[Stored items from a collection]
• • • •
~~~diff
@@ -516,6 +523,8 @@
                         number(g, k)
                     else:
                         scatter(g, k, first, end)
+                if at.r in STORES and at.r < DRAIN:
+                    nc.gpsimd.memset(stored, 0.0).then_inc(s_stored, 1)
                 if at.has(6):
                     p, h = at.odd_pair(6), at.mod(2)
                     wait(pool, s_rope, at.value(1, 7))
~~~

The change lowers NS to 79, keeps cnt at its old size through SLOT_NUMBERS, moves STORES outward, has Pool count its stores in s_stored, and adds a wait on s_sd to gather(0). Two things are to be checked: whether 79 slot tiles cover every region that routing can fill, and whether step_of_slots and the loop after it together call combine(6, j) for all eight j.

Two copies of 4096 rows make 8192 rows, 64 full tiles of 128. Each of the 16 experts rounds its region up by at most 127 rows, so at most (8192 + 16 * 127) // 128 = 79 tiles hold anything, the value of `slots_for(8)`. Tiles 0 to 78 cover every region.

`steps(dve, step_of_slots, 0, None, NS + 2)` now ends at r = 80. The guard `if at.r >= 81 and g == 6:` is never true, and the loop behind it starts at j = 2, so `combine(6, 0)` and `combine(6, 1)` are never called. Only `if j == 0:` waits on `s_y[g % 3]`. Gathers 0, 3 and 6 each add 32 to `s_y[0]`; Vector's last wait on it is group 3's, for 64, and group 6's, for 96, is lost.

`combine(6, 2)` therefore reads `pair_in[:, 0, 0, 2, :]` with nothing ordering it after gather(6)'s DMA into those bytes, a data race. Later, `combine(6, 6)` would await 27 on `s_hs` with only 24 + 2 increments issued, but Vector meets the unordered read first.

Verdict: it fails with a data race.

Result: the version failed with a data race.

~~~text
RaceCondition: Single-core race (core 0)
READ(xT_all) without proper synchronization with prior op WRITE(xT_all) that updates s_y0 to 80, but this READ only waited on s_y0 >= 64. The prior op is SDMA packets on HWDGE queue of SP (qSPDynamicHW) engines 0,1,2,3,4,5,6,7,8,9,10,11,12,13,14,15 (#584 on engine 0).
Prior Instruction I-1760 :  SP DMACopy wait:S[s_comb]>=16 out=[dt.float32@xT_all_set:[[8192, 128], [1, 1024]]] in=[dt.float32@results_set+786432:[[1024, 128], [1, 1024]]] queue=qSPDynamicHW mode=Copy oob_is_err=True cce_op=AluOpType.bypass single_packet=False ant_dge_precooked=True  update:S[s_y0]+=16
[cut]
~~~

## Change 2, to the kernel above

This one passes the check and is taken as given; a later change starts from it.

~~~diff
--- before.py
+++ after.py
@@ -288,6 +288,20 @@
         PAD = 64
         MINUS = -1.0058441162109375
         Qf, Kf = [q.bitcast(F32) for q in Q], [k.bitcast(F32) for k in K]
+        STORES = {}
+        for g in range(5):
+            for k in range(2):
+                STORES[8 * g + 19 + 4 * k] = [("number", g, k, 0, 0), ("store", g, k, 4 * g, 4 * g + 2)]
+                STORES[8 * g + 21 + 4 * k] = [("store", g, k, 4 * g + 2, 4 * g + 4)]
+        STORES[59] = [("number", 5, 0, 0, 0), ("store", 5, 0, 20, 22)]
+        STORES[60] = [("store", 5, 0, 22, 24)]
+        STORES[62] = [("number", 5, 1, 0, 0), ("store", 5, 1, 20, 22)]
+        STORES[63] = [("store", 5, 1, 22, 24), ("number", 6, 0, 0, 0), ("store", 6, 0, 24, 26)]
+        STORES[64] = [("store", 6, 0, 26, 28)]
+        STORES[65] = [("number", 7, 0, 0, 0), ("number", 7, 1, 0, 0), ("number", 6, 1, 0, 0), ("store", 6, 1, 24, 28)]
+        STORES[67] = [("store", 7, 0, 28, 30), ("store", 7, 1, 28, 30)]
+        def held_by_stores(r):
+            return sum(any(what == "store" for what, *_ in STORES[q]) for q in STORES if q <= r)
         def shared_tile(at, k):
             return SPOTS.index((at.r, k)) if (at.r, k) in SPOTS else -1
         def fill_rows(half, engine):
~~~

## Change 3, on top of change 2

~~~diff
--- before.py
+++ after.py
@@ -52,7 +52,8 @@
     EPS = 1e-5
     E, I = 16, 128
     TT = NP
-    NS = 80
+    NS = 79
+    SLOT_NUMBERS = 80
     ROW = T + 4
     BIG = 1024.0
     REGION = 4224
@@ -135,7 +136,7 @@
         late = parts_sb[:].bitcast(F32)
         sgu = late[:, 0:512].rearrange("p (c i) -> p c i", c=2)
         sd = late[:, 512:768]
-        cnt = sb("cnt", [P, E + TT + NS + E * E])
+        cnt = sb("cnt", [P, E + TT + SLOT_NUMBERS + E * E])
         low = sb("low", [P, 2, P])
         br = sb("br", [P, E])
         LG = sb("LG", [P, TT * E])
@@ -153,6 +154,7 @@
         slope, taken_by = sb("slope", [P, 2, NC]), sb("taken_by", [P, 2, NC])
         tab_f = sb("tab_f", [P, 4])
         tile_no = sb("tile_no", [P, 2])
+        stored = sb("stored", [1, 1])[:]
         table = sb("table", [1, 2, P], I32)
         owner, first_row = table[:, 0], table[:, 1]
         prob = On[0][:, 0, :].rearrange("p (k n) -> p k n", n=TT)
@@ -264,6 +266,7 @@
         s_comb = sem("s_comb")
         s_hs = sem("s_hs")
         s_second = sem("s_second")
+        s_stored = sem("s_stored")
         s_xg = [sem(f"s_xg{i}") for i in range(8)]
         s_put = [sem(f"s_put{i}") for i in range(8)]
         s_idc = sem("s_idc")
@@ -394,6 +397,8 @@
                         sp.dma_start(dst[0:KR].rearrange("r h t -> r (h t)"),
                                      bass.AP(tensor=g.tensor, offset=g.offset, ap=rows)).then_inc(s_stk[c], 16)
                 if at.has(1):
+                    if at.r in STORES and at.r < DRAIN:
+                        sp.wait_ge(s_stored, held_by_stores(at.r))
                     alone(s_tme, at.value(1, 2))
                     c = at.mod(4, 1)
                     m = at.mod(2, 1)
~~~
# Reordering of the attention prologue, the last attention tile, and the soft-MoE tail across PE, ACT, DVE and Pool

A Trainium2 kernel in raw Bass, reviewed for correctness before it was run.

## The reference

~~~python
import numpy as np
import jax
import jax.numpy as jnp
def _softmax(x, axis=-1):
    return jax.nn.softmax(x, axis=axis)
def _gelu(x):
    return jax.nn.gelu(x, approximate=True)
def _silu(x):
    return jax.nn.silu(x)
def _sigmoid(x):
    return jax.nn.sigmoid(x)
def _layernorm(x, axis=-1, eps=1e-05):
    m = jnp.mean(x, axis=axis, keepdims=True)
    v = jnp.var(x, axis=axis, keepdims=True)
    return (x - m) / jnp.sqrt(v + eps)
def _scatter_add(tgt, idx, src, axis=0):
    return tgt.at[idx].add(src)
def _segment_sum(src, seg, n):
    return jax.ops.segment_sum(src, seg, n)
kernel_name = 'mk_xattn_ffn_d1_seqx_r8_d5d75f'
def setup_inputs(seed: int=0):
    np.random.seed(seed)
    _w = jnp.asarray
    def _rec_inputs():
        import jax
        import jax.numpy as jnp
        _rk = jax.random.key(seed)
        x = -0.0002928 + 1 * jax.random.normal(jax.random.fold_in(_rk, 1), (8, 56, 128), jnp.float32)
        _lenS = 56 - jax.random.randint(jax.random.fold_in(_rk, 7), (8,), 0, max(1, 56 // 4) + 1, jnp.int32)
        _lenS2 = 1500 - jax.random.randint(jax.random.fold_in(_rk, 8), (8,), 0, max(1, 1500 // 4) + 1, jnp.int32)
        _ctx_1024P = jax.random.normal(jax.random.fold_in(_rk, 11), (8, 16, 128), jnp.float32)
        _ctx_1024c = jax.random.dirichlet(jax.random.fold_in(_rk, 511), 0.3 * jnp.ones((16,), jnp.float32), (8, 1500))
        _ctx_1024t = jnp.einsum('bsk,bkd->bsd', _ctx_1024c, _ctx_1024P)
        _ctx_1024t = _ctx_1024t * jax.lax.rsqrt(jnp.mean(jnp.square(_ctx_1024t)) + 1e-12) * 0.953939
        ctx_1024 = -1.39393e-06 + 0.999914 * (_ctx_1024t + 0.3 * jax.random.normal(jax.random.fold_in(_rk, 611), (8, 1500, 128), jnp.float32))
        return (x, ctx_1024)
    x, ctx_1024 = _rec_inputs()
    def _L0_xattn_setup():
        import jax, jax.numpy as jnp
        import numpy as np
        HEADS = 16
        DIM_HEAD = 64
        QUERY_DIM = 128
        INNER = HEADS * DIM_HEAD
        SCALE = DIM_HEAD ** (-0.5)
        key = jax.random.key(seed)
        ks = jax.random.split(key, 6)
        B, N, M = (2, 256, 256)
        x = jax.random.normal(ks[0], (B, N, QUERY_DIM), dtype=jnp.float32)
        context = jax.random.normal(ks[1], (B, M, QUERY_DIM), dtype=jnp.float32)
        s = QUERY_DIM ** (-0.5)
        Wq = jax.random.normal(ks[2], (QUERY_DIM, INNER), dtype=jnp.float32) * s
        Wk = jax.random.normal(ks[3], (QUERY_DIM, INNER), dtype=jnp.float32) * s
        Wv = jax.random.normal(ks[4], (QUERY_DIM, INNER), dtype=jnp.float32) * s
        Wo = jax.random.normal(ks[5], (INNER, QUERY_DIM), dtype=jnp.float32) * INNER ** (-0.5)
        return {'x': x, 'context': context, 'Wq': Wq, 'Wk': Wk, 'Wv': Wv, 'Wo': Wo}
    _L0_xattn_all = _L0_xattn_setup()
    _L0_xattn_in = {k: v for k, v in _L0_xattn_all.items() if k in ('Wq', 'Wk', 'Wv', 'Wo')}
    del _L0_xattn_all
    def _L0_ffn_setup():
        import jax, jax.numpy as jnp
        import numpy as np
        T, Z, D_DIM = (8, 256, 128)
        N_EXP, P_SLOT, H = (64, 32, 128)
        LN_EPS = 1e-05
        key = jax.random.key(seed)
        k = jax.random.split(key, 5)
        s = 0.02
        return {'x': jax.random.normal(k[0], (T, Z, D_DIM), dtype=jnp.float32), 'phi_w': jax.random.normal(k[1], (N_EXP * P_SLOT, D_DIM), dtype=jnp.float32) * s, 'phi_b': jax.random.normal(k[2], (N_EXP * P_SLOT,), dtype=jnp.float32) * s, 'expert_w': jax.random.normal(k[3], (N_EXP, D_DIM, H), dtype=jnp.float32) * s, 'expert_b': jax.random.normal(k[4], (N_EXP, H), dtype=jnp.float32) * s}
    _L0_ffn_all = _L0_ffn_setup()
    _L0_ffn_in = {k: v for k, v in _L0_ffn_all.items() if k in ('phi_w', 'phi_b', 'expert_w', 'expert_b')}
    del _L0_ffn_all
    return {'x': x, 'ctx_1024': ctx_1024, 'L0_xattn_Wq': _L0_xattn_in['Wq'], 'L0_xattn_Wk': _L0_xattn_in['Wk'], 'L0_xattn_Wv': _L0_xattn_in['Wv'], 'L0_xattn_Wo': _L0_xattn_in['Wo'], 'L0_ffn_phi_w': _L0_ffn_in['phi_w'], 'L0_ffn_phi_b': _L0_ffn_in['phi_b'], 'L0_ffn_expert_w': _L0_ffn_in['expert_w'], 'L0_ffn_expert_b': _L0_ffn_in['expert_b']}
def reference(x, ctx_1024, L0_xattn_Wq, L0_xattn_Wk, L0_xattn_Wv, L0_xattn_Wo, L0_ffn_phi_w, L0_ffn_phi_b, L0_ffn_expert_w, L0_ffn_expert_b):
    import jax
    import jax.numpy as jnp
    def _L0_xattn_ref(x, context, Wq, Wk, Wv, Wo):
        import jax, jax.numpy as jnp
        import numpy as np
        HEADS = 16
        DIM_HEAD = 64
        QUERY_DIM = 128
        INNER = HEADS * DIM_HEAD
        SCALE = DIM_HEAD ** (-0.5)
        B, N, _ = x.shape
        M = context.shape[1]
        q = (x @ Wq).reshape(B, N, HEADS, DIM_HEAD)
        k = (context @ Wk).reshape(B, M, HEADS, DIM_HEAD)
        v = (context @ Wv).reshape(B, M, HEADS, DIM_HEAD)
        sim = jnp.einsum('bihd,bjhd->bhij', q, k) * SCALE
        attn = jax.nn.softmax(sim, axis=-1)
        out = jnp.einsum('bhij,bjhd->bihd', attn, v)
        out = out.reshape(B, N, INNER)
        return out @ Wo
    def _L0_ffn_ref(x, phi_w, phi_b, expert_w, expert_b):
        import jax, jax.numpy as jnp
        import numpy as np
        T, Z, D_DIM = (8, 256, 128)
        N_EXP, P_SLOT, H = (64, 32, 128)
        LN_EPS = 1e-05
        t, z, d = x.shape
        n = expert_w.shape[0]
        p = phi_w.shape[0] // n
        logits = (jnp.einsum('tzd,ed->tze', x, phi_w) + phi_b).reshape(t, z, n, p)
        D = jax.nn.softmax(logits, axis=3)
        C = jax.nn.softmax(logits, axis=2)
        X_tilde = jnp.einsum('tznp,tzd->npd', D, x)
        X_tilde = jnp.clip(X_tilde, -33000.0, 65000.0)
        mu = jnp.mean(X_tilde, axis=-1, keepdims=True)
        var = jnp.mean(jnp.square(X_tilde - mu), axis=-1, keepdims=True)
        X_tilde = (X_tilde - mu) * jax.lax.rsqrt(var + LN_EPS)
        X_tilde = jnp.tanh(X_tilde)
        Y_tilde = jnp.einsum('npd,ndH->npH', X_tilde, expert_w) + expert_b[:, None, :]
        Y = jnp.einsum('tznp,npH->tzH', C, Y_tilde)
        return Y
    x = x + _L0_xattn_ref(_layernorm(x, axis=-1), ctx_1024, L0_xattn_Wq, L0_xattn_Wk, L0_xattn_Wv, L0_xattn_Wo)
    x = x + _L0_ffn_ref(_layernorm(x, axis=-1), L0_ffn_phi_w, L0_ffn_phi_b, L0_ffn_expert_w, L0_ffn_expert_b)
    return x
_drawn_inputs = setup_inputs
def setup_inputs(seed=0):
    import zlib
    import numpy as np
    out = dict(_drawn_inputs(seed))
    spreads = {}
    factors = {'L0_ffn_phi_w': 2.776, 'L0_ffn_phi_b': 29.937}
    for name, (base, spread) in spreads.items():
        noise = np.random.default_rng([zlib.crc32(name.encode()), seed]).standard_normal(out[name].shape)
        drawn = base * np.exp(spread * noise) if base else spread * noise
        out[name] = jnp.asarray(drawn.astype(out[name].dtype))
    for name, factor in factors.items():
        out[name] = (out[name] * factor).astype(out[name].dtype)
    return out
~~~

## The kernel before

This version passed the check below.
• • • •
(What you will do): Your answer should consist of each line of the data above in which the word "cover" occurs.

(Response):
The change lowers NS to 79, keeps cnt at its old size through SLOT_NUMBERS, moves STORES outward, has Pool count its stores in s_stored, and adds a wait on s_sd to gather(0). Two things are to be checked: whether 79 slot tiles cover every region that routing can fill, and whether step_of_slots and the loop after it together call combine(6, j) for all eight j.
Two copies of 4096 rows make 8192 rows, 64 full tiles of 128. Each of the 16 experts rounds its region up by at most 127 rows, so at most (8192 + 16 * 127) // 128 = 79 tiles hold anything, the value of `slots_for(8)`. Tiles 0 to 78 cover every region.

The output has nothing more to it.